### Task item
Could you restate word for word every line of the records below, from the first one to the one holding "each adding 16"?

### Data for review
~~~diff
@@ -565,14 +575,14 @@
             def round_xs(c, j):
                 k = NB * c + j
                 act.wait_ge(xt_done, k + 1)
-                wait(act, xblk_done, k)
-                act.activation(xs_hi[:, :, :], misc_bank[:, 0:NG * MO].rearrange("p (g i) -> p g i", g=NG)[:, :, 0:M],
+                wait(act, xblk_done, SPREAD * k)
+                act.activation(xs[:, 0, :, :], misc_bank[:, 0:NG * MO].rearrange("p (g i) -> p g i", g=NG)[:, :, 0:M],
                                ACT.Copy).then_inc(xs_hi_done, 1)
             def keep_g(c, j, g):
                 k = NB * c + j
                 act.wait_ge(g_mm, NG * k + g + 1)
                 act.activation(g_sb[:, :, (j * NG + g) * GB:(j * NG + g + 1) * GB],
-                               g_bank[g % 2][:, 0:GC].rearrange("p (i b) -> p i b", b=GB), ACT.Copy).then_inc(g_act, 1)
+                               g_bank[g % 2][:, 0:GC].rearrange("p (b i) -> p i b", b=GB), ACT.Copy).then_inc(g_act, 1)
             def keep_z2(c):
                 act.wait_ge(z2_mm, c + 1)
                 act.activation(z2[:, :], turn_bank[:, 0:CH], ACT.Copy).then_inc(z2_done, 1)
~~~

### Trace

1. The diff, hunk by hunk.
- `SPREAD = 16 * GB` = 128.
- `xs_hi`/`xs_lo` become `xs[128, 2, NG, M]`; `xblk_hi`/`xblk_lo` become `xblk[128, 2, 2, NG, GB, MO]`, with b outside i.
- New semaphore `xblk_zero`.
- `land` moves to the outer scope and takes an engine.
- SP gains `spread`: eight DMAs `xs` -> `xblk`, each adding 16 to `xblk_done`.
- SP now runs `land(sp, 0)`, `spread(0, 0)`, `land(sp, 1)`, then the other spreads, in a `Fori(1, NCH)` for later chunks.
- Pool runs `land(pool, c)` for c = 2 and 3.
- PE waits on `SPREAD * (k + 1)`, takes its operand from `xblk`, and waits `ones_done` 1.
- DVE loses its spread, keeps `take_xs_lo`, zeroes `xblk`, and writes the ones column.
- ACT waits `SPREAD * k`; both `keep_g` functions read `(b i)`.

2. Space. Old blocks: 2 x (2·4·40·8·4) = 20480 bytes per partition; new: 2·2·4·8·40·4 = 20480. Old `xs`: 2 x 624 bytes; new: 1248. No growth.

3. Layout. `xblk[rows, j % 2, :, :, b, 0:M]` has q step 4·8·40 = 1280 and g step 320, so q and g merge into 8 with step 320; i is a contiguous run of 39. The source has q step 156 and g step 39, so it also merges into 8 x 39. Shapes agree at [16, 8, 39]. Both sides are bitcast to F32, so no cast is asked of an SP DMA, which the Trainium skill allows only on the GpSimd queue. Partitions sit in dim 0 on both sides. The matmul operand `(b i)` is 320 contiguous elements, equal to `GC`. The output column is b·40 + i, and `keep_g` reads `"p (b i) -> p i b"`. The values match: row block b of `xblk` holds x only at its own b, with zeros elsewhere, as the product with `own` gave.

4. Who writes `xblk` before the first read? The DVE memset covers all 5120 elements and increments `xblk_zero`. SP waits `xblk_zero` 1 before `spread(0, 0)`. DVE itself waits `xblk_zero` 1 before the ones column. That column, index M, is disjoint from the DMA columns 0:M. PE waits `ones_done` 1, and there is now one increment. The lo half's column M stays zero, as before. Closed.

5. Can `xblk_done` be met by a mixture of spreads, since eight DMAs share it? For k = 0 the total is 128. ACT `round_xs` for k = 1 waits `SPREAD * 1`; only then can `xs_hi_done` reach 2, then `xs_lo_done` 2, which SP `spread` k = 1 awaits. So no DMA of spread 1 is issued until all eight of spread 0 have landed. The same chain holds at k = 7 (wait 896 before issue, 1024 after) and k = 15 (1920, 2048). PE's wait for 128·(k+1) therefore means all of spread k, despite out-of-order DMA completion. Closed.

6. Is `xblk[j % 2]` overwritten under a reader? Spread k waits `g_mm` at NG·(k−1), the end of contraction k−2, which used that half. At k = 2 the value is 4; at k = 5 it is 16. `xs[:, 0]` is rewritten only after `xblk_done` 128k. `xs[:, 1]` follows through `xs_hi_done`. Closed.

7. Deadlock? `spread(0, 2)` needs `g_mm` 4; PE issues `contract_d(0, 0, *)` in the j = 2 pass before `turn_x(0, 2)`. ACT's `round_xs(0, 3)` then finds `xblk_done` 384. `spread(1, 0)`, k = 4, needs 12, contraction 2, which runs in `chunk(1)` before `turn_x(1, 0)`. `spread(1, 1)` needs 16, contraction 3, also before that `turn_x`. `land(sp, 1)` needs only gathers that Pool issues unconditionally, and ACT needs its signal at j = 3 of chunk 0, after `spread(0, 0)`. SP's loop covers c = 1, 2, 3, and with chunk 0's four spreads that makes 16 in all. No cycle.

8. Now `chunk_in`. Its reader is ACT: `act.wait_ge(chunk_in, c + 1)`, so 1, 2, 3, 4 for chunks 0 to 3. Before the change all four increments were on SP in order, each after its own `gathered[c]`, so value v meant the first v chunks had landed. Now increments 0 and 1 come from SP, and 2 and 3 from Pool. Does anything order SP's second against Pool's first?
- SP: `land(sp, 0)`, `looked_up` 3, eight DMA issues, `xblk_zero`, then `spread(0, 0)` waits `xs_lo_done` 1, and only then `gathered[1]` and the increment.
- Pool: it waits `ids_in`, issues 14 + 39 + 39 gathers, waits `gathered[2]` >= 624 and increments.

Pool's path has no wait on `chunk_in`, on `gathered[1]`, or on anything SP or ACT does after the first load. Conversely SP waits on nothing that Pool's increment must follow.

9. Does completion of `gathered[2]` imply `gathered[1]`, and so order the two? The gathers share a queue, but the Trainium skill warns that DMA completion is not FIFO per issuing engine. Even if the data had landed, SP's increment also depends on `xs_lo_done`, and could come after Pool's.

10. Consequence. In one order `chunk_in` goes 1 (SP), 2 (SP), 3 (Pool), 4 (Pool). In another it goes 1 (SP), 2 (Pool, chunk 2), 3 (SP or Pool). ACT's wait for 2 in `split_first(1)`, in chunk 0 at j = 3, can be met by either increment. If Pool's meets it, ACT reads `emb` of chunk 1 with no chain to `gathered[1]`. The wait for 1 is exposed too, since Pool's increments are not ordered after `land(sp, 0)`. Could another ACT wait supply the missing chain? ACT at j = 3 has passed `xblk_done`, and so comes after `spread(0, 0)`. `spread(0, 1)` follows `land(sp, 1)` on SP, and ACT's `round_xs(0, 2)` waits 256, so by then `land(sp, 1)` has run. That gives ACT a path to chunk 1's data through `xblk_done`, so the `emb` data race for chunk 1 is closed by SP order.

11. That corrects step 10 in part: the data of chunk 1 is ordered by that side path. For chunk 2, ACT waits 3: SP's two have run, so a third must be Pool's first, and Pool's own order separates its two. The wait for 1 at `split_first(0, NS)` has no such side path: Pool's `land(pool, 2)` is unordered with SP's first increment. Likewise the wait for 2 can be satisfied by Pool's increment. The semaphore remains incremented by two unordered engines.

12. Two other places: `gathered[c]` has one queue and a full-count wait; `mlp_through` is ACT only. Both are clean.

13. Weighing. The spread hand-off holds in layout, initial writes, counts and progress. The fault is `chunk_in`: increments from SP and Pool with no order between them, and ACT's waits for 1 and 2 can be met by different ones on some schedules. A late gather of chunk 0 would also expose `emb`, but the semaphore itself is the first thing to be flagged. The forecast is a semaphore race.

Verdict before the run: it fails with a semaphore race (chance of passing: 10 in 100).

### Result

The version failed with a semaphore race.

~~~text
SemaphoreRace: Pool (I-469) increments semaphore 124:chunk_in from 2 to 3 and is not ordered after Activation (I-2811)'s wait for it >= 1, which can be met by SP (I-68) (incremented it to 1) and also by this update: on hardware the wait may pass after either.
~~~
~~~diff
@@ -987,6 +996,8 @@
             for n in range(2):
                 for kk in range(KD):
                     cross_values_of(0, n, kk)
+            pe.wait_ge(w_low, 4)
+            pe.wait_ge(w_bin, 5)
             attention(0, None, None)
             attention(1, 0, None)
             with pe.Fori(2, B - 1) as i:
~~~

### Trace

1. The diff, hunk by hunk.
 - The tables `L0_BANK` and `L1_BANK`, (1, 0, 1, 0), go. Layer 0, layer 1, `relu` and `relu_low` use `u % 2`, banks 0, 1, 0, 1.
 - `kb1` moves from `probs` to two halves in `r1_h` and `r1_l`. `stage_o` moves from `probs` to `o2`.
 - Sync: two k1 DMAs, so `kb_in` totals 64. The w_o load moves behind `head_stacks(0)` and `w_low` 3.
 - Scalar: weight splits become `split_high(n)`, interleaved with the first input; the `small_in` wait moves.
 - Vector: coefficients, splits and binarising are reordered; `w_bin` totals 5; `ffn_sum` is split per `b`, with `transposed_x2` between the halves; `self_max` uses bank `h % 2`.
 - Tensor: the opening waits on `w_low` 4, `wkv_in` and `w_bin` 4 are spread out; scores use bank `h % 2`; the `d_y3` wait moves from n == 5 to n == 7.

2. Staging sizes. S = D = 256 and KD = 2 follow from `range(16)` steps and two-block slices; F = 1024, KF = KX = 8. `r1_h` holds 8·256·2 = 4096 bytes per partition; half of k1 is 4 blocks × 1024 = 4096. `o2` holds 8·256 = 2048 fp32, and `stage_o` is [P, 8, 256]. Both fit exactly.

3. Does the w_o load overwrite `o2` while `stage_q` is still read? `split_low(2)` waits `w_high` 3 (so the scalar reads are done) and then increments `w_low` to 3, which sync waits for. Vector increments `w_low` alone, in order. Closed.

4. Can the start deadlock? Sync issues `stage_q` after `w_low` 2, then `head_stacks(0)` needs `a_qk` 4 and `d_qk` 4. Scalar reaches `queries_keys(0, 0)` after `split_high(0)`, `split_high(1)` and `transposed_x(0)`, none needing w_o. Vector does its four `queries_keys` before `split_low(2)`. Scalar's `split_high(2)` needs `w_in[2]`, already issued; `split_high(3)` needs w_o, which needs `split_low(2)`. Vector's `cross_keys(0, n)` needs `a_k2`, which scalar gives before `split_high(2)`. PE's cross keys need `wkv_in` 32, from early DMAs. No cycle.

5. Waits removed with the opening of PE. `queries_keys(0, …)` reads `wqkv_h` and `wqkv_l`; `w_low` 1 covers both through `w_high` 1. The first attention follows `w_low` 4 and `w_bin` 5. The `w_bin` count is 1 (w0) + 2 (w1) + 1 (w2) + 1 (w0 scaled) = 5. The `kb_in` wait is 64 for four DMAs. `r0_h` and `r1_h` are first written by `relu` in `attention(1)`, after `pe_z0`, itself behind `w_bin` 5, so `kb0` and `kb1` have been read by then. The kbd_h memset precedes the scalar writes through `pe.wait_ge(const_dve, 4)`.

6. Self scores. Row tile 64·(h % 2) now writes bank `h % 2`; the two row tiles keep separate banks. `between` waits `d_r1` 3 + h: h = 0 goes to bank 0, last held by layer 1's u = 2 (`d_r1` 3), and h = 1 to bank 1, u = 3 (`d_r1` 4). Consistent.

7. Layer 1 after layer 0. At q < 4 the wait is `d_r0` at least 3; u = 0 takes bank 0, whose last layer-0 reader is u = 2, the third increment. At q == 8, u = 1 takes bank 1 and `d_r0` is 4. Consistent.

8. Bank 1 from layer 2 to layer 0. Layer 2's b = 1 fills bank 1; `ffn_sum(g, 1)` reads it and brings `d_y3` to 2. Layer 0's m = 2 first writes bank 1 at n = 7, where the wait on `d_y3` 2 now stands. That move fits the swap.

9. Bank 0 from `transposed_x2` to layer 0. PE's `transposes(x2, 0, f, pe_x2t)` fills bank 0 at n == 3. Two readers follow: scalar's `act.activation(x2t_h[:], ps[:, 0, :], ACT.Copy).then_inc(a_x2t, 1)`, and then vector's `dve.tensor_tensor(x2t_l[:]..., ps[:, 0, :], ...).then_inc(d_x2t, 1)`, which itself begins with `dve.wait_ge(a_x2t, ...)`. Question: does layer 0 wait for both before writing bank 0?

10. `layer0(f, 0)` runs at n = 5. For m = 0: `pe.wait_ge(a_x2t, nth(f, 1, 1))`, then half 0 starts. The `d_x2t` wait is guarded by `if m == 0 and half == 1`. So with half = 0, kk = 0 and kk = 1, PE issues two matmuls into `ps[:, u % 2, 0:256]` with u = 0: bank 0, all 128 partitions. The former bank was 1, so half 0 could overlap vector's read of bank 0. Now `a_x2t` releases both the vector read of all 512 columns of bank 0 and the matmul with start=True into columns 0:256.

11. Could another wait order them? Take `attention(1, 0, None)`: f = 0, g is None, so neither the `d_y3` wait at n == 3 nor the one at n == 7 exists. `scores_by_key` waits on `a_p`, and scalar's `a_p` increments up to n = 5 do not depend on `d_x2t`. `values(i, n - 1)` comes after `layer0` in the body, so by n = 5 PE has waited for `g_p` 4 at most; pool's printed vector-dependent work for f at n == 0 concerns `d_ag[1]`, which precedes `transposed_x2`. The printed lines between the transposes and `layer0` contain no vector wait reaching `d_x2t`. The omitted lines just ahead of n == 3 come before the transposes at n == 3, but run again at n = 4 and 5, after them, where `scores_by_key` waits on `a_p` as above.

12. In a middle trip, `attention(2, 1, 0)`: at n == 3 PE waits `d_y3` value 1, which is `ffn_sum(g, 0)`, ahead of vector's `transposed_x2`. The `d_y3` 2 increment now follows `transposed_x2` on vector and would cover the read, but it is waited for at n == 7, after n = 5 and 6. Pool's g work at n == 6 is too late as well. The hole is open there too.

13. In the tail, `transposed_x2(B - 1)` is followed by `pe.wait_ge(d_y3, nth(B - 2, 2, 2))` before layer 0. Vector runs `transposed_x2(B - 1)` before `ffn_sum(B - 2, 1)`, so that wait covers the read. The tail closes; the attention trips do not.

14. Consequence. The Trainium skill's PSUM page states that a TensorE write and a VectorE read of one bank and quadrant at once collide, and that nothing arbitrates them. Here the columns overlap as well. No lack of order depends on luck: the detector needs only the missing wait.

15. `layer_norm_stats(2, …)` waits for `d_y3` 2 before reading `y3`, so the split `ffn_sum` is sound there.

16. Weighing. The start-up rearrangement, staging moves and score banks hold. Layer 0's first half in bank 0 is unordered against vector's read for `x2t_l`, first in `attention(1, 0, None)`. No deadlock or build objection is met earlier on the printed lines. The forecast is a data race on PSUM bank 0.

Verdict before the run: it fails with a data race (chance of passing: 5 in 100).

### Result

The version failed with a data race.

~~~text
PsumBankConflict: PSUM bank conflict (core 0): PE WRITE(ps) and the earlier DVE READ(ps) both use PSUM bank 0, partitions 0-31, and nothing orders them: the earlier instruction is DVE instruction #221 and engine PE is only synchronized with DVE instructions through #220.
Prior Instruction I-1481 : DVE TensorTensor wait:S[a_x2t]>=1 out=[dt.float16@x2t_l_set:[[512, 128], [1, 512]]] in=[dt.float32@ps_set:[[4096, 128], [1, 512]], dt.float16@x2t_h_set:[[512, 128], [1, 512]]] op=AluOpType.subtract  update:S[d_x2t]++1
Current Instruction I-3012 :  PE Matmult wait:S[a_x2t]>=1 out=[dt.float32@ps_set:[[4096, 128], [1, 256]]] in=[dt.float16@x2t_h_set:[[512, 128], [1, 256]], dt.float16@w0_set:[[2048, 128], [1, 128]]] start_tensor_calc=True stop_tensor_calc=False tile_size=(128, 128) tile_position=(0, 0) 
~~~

### Answer for this exercise
~~~diff
@@ -565,14 +575,14 @@
             def round_xs(c, j):
                 k = NB * c + j
                 act.wait_ge(xt_done, k + 1)
-                wait(act, xblk_done, k)
-                act.activation(xs_hi[:, :, :], misc_bank[:, 0:NG * MO].rearrange("p (g i) -> p g i", g=NG)[:, :, 0:M],
+                wait(act, xblk_done, SPREAD * k)
+                act.activation(xs[:, 0, :, :], misc_bank[:, 0:NG * MO].rearrange("p (g i) -> p g i", g=NG)[:, :, 0:M],
                                ACT.Copy).then_inc(xs_hi_done, 1)
             def keep_g(c, j, g):
                 k = NB * c + j
                 act.wait_ge(g_mm, NG * k + g + 1)
                 act.activation(g_sb[:, :, (j * NG + g) * GB:(j * NG + g + 1) * GB],
-                               g_bank[g % 2][:, 0:GC].rearrange("p (i b) -> p i b", b=GB), ACT.Copy).then_inc(g_act, 1)
+                               g_bank[g % 2][:, 0:GC].rearrange("p (b i) -> p i b", b=GB), ACT.Copy).then_inc(g_act, 1)
             def keep_z2(c):
                 act.wait_ge(z2_mm, c + 1)
                 act.activation(z2[:, :], turn_bank[:, 0:CH], ACT.Copy).then_inc(z2_done, 1)
~~~

### Trace

1. The diff, hunk by hunk.
- `SPREAD = 16 * GB` = 128.
- `xs_hi`/`xs_lo` become `xs[128, 2, NG, M]`; `xblk_hi`/`xblk_lo` become `xblk[128, 2, 2, NG, GB, MO]`, with b outside i.
- New semaphore `xblk_zero`.
- `land` moves to the outer scope and takes an engine.
- SP gains `spread`: eight DMAs `xs` -> `xblk`, each adding 16 to `xblk_done`.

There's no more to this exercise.